Su mirada de odio fue una delicia. Me obligó a salir disparado en busca de la monjita, nunca se sabe, a lo mejor no le funciono tampoco con una pastilla, no es el momento para andar experimentando. Y mientras corría iba pensando en esa mujer de firmes convicciones e implacables decisiones que ahora, de pronto, empezaba a suspirar en un sentido y a soltarle a uno luego todo lo contrario… La segunda inyección de esta mañana… hummm… Volví a pensar en la extraña pieza de anticuario que me habían clavado un rato antes. No, ni hablar, estaba feliz. Y a mi famosa intuición qué se le iba a ocurrir que en el culo empezaba ya a juguetearme el diablo.
No se interrumpe a un hombre feliz, era mi divisa en los primeros días de junio. No se interrumpe a un hombre cuya vieja amiga le ha pedido partir de vacaciones conyugales, a un hombre en pleno período de consolidación, a un ex enfermo que con unas cuantas pastillitas más habrá logrado ponerle punto final a un largo período de reconstrucción y modernización, asentado sobre sólidas bases morales y una sana y optimista mirada al mundo en que vivimos. E incluso, a un nivel más bajo, el de las hemorroides, a ese hombre podrá vérsele sentado y asentado sobre sólidas sillas y sillones como los de todo el mundo, una pomadita antiinflamatoria bastará y sobrará, adiós boyita de mierda, adiós llantita de niño que me mantenías el recto en el aire y la moral por los suelos, jamás se interrumpe a un hombre feliz.
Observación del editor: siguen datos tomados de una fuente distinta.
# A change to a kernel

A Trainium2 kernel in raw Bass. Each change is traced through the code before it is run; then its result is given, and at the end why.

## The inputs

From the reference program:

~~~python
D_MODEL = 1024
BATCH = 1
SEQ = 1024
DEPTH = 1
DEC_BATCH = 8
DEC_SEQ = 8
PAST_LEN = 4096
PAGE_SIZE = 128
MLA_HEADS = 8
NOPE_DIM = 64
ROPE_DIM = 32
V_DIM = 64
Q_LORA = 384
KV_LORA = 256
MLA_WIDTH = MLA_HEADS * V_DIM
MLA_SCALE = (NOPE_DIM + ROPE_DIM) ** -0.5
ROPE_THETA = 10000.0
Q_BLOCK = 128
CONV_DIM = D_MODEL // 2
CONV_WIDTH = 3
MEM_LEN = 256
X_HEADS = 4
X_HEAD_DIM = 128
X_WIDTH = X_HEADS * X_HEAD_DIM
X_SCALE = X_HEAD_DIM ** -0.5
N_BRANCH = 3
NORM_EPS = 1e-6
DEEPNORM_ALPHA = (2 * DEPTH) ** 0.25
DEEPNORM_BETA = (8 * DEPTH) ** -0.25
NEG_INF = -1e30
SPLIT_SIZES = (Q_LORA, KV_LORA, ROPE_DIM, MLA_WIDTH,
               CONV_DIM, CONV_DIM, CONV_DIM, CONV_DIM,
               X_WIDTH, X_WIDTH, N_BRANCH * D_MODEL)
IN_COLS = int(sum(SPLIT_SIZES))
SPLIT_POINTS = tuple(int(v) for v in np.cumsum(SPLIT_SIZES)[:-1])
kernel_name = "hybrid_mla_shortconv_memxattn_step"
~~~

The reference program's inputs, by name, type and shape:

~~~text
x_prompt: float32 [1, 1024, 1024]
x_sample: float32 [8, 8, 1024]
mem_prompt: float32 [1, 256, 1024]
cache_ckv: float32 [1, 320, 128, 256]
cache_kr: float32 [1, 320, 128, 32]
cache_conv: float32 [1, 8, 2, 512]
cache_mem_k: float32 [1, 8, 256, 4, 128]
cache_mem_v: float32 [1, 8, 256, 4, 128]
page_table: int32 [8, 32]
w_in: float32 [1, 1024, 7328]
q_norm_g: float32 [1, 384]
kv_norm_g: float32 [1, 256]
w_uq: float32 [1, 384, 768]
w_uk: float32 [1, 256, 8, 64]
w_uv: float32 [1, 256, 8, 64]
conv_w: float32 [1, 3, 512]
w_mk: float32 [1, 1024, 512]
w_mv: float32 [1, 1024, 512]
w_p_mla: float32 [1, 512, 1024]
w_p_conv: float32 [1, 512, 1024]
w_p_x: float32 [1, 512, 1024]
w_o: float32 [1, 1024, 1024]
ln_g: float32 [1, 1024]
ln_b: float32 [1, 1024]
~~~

Desgraciadamente, hacia el diez de junio tuve que asumir, en secreto y con gran pena, que era un hombre interrumpido. Me ponía la pomadita, y en vez de desinflamarme me dolía. Cagaba y me dolía mucho más que cuando me aplicaba la pomadita. Me ponía la pomadita después de cagar y resultaba doliéndome más que cuando cagaba. Y ahí, en ese cuartucho de la terraza, en cuclillas sobre el hueco que era mi wáter, mi excusado, mi retrete, y mi última esperanza, meditaba perdido entre dolientes soledades: No podía hacerle eso a Inés, qué iba a pensar de mí, le había jurado estar sano para junio, junio lo había empezado sano, España nos esperaba conyugalmente, allá podría salvarse un matrimonio, allá, años atrás, Inés había reflexionado, había puesto en la misma balanza a un pretendiente brasileño y a mí. Yo pesé más, fue un triunfo del amor, y allá en España este verano podía volver a reflexionar junto a su Martín sano, sereno, serio, allá podría decirse más vale malo conocido y mirarme y besarme y volver a triunfar el amor. No, definitivamente yo no tenía hemorroides para Inés, y además, en España todo se arregla siempre, bueno, claro, recuerda aquella vez… Al diablo con aquella vez, dos voluntades unidas por un solo deseo lograrían arreglarlo todo en España, bastaría con cruzar la frontera, el amor conyugal renacería, y en estrecha colaboración con la Madrepatria me dejaría para siempre con un recto totalmente sano, sereno y serio.